Assignment ->
Starting with the line that contains "to 1.0086 |" and stopping after the line that contains "Parts of the", return each line below exactly as written, with no others.

Extracted data entries
━━━━━━━━━━━━━━━━━━━━━━━━━━━━━━
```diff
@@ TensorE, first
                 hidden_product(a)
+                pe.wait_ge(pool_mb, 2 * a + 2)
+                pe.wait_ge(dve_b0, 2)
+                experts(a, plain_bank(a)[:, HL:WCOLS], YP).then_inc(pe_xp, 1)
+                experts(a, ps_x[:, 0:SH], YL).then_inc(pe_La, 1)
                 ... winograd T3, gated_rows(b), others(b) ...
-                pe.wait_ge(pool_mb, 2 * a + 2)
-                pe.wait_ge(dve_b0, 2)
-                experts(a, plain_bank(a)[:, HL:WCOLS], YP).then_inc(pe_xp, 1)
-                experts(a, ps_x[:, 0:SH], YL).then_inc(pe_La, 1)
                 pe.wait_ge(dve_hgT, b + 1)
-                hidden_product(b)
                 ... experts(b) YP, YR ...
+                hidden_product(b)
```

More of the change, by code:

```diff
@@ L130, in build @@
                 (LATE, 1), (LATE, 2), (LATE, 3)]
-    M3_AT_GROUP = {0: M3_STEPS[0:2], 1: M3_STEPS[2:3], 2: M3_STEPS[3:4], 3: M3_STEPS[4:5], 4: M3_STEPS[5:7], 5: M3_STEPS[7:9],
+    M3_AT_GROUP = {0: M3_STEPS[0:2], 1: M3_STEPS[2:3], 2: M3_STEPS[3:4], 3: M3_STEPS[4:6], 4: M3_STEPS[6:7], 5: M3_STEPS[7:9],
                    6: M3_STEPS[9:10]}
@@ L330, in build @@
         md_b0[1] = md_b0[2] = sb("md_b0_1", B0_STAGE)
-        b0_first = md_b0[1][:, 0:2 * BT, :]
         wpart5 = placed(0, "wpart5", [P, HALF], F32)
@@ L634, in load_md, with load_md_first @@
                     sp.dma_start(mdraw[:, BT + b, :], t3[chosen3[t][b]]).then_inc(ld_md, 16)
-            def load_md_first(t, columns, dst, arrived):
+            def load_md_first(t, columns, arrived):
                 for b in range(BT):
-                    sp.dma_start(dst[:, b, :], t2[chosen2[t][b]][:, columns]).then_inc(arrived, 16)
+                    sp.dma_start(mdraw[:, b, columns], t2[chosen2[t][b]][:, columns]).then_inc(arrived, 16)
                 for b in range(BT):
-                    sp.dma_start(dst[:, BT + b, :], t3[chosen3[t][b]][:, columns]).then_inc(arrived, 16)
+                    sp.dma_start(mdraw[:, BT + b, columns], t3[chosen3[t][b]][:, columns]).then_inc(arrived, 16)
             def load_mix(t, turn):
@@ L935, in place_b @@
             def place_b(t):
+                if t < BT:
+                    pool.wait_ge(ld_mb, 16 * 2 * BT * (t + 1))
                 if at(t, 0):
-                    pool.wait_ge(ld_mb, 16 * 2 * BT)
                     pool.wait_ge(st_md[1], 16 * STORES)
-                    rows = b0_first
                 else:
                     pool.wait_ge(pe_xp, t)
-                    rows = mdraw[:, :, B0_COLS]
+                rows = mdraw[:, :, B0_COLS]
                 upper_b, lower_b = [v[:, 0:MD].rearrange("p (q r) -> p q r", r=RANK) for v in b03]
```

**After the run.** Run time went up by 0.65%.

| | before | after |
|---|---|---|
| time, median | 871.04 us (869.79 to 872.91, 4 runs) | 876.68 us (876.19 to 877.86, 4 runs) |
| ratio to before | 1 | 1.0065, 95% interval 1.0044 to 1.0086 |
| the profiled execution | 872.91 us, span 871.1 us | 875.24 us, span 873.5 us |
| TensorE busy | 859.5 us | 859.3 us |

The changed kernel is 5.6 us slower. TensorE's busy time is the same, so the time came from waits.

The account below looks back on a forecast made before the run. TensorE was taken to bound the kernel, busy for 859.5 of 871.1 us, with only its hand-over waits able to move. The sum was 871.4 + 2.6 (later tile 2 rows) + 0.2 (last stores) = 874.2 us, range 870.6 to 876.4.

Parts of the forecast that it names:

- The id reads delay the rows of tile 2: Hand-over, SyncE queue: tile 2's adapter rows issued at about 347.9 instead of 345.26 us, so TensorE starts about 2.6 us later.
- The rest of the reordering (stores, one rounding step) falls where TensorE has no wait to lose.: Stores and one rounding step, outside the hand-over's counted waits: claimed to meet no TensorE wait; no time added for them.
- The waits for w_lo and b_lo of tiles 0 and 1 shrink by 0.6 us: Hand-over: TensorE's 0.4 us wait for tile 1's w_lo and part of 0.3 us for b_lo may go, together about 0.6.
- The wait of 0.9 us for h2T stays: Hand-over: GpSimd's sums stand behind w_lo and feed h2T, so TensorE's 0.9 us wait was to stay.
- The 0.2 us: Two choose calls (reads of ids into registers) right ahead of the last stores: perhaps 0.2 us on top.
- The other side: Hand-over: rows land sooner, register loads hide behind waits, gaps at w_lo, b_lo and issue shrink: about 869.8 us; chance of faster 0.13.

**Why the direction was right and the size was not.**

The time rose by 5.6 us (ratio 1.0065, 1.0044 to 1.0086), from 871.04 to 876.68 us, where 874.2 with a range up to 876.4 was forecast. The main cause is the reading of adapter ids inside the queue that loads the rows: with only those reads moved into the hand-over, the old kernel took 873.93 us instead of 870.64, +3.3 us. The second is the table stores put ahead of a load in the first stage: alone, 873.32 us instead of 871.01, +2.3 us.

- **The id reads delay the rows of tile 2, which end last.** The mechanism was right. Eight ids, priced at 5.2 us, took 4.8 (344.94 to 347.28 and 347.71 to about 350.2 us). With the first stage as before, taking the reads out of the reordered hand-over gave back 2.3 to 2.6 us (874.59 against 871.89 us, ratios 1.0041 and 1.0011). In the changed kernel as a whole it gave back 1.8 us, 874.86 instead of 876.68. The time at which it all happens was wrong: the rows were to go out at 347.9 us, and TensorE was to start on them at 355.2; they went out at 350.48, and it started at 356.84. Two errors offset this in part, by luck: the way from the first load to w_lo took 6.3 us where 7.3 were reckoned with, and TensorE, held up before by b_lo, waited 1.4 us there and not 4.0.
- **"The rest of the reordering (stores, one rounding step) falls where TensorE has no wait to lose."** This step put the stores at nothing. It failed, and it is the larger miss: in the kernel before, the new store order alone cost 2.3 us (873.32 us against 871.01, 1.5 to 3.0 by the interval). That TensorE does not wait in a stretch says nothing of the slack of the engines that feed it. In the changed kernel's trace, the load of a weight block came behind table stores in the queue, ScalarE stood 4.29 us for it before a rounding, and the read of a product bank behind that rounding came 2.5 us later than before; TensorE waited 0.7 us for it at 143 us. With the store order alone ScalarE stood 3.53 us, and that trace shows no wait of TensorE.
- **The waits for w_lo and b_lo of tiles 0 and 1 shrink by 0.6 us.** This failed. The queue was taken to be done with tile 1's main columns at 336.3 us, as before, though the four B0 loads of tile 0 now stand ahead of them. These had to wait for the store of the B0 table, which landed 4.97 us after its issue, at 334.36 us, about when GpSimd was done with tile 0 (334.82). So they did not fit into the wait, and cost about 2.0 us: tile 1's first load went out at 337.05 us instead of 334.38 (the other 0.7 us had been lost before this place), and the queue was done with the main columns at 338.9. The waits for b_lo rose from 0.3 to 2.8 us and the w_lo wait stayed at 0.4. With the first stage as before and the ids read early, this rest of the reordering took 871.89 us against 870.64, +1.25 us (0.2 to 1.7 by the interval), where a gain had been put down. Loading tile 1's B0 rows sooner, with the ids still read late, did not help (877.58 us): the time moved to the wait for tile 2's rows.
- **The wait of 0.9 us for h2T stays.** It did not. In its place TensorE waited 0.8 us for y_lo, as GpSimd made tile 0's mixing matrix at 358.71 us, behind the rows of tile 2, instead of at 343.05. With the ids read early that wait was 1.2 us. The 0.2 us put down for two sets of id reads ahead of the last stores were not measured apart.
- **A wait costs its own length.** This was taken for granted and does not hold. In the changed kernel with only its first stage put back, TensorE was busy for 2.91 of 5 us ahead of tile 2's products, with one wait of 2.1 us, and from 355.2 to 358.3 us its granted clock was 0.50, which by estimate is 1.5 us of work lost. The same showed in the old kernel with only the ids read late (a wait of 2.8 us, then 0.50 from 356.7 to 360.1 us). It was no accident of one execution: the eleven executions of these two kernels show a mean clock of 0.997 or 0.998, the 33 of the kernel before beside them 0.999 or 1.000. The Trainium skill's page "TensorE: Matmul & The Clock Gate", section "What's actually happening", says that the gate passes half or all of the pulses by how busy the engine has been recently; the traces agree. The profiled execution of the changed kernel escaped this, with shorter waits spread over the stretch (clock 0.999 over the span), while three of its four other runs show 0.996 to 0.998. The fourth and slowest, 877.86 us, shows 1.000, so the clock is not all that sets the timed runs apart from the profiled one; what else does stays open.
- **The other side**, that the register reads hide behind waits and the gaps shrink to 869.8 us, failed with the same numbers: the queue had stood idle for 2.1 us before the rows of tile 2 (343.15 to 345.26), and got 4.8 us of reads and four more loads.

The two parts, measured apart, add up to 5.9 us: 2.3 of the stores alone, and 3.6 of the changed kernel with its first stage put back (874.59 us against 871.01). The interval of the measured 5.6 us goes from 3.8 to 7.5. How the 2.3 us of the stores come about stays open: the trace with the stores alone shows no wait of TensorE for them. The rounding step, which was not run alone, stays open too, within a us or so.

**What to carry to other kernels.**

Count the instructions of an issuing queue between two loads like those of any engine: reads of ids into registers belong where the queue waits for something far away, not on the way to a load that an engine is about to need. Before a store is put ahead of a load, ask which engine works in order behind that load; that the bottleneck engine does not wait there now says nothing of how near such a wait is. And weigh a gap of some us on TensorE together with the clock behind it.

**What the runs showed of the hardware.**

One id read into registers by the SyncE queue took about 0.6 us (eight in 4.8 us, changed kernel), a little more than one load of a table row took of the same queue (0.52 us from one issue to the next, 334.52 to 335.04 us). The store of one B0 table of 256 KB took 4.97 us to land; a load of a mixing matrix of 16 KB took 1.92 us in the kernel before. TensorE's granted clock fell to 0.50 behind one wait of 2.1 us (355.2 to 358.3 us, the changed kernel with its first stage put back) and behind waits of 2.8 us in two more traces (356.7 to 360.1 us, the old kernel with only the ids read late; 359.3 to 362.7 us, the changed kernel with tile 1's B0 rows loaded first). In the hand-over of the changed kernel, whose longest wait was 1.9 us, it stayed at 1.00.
━━━━━━━━━━━━━━━━━━━━━━━━━━━━━━
Task solution ->
| ratio to before | 1 | 1.0065, 95% interval 1.0044 to 1.0086 |
| the profiled execution | 872.91 us, span 871.1 us | 875.24 us, span 873.5 us |
| TensorE busy | 859.5 us | 859.3 us |

The changed kernel is 5.6 us slower. TensorE's busy time is the same, so the time came from waits.

The account below looks back on a forecast made before the run. TensorE was taken to bound the kernel, busy for 859.5 of 871.1 us, with only its hand-over waits able to move. The sum was 871.4 + 2.6 (later tile 2 rows) + 0.2 (last stores) = 874.2 us, range 870.6 to 876.4.

Parts of the forecast that it names:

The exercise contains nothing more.